I review the list of dividend increases every week, as part of my monitoring process. This exercise is very helpful, as it allows me to view how the dividend is progressing relative the ten year average.
Dividend rates are set out by company’s boards of directors, after taking into consideration the outlook for the business environment, the needs of the business and the excess cashflow that is generated from it.
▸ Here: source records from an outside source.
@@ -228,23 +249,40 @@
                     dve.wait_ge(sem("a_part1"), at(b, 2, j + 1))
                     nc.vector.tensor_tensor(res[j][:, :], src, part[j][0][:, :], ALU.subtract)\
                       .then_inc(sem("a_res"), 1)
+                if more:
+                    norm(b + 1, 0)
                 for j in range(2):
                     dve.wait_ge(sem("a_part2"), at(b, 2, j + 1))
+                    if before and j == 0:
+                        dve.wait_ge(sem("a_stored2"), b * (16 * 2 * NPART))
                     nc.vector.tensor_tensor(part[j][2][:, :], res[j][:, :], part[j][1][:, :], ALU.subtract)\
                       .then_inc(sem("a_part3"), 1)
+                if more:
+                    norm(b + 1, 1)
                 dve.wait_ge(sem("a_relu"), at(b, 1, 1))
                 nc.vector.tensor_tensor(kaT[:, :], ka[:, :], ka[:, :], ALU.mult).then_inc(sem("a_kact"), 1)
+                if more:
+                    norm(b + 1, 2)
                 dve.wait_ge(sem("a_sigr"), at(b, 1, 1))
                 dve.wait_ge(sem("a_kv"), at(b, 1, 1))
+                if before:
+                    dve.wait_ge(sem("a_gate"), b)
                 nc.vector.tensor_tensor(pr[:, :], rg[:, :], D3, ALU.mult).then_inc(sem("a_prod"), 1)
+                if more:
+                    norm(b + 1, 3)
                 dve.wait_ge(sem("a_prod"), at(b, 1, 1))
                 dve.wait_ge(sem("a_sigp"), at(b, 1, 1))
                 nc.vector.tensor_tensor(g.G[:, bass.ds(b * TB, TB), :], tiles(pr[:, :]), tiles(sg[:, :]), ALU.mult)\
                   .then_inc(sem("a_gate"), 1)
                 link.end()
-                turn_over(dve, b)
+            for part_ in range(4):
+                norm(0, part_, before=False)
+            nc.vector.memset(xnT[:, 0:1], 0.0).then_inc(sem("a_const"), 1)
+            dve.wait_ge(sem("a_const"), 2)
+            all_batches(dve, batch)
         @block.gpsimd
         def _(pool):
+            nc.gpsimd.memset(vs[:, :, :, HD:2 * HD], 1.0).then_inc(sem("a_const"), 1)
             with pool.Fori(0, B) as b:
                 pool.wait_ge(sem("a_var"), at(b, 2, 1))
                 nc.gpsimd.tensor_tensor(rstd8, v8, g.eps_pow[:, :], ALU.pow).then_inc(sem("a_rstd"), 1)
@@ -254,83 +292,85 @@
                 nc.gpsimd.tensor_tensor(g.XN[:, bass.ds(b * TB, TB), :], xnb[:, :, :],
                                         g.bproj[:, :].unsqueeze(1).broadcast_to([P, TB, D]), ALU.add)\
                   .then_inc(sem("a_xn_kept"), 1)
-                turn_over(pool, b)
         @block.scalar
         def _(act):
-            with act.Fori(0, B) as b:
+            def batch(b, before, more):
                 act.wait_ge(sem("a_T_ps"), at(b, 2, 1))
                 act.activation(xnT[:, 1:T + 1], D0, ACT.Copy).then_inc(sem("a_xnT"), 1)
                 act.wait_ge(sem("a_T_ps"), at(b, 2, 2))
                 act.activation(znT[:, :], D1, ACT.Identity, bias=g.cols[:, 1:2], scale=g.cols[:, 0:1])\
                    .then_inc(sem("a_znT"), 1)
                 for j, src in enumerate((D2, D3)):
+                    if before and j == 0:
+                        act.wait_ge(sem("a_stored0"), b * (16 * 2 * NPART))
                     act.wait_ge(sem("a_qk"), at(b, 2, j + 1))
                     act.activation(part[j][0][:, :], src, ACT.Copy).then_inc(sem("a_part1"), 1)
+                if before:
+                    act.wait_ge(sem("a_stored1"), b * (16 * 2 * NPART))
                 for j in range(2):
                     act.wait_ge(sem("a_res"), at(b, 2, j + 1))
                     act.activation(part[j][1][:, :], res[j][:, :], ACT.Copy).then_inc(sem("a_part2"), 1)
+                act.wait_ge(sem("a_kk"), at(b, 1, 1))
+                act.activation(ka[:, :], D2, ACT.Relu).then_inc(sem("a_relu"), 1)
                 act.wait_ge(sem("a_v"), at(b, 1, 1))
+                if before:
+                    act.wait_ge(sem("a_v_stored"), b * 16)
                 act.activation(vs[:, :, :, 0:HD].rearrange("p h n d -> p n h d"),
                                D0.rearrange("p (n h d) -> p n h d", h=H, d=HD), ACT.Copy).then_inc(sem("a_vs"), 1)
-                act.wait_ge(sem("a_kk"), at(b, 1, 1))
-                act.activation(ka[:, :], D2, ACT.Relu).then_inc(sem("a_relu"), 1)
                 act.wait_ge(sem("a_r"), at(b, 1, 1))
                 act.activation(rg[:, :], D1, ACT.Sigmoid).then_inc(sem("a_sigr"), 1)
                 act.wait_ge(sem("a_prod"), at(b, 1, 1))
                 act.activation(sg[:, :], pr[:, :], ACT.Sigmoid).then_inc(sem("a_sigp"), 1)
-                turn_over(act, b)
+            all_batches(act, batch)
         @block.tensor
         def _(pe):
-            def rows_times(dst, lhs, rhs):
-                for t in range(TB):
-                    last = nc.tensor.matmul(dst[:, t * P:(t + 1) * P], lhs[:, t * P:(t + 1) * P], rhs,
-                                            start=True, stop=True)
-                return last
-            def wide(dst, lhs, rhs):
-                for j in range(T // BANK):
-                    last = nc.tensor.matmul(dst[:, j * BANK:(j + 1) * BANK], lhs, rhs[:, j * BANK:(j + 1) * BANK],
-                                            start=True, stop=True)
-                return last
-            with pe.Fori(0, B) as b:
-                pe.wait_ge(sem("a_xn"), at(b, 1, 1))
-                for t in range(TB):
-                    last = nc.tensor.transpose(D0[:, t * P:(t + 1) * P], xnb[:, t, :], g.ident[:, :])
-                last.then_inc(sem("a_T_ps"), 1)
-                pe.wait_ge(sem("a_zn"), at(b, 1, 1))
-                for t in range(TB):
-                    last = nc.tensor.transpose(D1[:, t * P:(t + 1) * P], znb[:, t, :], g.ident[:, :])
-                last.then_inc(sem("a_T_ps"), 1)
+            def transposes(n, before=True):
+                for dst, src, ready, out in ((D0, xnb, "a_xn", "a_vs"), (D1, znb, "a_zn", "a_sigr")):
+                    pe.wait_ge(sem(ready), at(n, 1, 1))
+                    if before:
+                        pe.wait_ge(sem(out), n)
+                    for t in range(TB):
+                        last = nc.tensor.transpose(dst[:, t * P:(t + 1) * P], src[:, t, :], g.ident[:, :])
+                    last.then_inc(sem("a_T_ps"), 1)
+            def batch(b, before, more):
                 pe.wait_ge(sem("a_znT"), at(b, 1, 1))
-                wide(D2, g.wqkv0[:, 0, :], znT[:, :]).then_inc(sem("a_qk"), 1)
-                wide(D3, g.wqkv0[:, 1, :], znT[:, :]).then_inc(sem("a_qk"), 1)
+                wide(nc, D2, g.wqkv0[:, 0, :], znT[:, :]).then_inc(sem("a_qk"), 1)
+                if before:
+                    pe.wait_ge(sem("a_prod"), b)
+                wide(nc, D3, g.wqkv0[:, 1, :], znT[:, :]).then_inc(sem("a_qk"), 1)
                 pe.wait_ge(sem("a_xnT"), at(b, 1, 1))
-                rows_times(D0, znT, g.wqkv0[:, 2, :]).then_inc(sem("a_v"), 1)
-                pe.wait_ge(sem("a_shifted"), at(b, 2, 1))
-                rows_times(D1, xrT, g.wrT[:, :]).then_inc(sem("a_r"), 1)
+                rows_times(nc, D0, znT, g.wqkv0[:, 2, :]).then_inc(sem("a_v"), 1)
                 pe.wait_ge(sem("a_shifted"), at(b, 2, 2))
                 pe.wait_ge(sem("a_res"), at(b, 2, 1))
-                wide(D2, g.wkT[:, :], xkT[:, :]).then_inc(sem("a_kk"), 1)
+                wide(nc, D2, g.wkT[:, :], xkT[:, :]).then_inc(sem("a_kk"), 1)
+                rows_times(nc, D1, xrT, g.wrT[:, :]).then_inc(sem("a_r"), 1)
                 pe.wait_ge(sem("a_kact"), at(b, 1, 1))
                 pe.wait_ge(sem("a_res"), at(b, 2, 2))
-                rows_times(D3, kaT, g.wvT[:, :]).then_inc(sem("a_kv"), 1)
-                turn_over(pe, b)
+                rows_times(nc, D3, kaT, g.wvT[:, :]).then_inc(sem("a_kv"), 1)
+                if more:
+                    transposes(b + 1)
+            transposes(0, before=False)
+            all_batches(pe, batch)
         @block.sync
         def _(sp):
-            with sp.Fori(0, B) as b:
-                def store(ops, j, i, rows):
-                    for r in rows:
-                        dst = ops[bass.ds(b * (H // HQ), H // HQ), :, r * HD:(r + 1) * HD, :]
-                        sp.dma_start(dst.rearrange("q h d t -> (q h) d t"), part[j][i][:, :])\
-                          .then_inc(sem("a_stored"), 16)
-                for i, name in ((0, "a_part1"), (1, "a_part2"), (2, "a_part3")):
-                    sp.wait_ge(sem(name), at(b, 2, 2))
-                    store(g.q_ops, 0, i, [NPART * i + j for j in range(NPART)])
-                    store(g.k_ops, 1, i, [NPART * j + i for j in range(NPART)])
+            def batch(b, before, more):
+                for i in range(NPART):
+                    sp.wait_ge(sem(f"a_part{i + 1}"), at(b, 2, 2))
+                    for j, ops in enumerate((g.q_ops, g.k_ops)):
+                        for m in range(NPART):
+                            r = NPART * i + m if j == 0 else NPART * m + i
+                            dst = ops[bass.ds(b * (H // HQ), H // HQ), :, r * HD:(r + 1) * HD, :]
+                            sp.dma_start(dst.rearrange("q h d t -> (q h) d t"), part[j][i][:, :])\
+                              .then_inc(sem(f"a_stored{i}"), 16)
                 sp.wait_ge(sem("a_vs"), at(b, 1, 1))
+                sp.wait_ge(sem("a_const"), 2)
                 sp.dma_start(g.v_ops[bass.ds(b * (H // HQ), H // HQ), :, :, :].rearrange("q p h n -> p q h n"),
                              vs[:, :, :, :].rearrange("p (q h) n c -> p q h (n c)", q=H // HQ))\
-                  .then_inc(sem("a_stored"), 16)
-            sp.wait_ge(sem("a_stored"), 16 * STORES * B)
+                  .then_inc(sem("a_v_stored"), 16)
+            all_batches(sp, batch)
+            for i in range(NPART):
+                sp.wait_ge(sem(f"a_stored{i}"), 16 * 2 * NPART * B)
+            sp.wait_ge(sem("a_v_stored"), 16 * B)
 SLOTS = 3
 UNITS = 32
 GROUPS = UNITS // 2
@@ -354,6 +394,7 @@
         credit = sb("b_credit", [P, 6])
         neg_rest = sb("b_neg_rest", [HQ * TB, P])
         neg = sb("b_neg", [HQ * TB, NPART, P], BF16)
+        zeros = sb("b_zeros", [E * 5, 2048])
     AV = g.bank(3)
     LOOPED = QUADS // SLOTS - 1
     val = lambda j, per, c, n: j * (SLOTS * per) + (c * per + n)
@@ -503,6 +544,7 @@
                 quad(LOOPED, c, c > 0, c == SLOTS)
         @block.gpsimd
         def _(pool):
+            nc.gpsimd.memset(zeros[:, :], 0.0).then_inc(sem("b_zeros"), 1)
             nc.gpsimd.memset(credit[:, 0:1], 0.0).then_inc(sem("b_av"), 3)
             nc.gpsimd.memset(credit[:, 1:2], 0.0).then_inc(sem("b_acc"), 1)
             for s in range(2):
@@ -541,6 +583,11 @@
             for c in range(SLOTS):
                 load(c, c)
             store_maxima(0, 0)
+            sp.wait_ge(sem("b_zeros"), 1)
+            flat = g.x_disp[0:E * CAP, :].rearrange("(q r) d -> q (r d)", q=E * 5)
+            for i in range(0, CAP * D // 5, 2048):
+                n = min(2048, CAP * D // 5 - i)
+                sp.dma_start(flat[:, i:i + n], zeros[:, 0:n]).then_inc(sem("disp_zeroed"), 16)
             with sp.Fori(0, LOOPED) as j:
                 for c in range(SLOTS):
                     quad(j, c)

I view the rate of dividend increases as a helpful tool that allows me to see the near term sentiment from the company’s top executives.
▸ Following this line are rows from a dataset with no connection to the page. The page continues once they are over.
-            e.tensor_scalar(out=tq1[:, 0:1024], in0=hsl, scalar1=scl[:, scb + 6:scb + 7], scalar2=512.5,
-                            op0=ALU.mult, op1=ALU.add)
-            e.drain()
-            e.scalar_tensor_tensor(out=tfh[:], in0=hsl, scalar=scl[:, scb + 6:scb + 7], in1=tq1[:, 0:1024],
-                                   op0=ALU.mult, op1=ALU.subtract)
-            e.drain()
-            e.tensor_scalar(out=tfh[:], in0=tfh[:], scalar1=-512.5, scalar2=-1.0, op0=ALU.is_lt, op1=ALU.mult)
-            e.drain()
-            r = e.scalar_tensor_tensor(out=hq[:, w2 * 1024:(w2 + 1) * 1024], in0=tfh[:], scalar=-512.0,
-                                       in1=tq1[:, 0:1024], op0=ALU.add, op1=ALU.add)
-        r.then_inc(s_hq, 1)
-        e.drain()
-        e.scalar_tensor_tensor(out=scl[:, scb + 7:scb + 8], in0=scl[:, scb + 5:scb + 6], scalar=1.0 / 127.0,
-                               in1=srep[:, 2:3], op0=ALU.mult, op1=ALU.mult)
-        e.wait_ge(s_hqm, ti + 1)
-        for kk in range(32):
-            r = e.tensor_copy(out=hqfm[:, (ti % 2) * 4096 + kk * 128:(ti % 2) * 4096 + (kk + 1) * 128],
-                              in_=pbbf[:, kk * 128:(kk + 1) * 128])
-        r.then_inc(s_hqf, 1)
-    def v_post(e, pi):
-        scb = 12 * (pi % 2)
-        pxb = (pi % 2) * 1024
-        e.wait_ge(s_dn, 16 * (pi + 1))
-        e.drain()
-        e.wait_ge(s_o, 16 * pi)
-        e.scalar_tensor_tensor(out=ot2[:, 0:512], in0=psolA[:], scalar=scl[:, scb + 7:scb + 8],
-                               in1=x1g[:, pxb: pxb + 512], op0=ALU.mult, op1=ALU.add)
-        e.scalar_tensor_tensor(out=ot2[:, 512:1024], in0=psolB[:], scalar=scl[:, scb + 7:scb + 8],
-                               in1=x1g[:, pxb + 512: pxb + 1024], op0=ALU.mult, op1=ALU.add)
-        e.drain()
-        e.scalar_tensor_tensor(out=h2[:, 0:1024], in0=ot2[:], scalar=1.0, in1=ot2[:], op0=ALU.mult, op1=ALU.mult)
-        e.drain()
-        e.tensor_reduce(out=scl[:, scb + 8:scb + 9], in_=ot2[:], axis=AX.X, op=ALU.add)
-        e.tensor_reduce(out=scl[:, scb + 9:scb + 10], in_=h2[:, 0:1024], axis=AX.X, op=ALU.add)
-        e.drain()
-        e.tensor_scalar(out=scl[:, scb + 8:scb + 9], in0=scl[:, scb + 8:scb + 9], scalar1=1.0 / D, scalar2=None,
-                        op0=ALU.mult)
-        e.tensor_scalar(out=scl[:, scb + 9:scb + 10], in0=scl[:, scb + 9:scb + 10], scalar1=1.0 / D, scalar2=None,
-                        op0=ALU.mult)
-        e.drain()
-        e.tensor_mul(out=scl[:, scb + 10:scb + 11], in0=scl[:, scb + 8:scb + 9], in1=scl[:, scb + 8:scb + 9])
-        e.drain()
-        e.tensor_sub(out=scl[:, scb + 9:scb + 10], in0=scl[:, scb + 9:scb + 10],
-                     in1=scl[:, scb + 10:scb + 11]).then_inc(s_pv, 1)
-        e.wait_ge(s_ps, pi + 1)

I focus my attention on companies with a ten year track record of annual increases, in order to weed out cyclical companies whose dividends are not as dependable. As dividend growth investors, we are after companies that will pay and grow dependable dividends even during recessions. As a result, this review excluded the dividend increases by financial companies such as Wells Fargo (WFC), J.P. Morgan (JPM) and Bank of America (BAC), since those companies broke their long records of annual dividend increases during the Global Financial Crisis of 2007 - 2009.
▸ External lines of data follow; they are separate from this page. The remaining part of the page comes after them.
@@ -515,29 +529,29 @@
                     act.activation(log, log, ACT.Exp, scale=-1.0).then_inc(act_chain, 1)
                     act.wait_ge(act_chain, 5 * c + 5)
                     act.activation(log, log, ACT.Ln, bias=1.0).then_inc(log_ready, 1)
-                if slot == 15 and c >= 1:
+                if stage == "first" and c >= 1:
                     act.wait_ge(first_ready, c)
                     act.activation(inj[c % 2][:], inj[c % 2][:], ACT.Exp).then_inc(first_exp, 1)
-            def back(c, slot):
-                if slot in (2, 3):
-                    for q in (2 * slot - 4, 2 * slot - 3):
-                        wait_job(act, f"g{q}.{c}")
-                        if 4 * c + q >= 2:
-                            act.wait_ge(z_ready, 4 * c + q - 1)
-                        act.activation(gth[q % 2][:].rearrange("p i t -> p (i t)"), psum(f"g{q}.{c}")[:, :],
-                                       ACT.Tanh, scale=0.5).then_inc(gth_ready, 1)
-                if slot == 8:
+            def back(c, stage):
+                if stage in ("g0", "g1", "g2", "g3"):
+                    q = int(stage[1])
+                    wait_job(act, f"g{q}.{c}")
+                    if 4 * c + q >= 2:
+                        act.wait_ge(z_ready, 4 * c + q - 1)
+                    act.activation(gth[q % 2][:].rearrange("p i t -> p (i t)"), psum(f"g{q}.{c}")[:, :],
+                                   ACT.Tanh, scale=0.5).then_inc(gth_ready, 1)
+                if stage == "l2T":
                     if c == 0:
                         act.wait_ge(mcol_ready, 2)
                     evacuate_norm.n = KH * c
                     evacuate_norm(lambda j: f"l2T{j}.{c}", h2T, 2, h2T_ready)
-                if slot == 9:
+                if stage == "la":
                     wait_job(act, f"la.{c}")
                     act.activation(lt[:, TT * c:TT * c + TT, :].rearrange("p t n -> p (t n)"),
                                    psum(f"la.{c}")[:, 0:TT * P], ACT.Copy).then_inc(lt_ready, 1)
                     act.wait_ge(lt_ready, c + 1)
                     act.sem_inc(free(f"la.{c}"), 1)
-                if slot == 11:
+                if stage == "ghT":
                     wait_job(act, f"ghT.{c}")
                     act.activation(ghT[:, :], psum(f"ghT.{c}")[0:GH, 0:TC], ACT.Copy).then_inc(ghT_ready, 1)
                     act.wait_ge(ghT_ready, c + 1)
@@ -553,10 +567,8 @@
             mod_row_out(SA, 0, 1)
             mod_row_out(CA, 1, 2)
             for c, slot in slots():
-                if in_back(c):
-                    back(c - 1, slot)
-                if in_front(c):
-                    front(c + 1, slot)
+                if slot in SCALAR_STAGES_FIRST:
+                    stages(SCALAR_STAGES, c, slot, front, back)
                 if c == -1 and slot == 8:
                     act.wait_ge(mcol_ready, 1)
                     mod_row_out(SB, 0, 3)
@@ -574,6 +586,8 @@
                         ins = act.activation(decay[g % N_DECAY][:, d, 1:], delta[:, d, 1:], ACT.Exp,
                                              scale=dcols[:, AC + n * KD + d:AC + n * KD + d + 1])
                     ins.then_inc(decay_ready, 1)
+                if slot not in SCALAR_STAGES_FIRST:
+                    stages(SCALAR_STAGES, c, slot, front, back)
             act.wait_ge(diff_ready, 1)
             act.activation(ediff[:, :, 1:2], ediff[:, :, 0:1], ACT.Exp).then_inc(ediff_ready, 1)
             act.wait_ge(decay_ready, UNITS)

Over the past week, there were three notable companies that announced dividend hikes. The companies include:
Walgreens Boots Alliance, Inc. (WBA) operates as a pharmacy-led health and wellbeing company. It operates through three segments: Retail Pharmacy USA, Retail Pharmacy International, and Pharmaceutical Wholesale. The company raised its quarterly dividend by 10% to 44 cents/share. This marked the 43rd consecutive annual dividend increase for this dividend aristocrat. Over the past decade, this company managed to boost its dividend at a rate of 16.20%/year. The company has managed to boost earnings by 6.40%/year over the past decade to $3.78/share in 2017. Walgreens is expected to earn $5.96/share in 2018. Right now ,the stock is attractively valued at 10 times forward earnings and yields an attractive 2.90%. Despite fears of Amazon disrupting the company’s business model, I think that it has more staying power than most sellers today estimate.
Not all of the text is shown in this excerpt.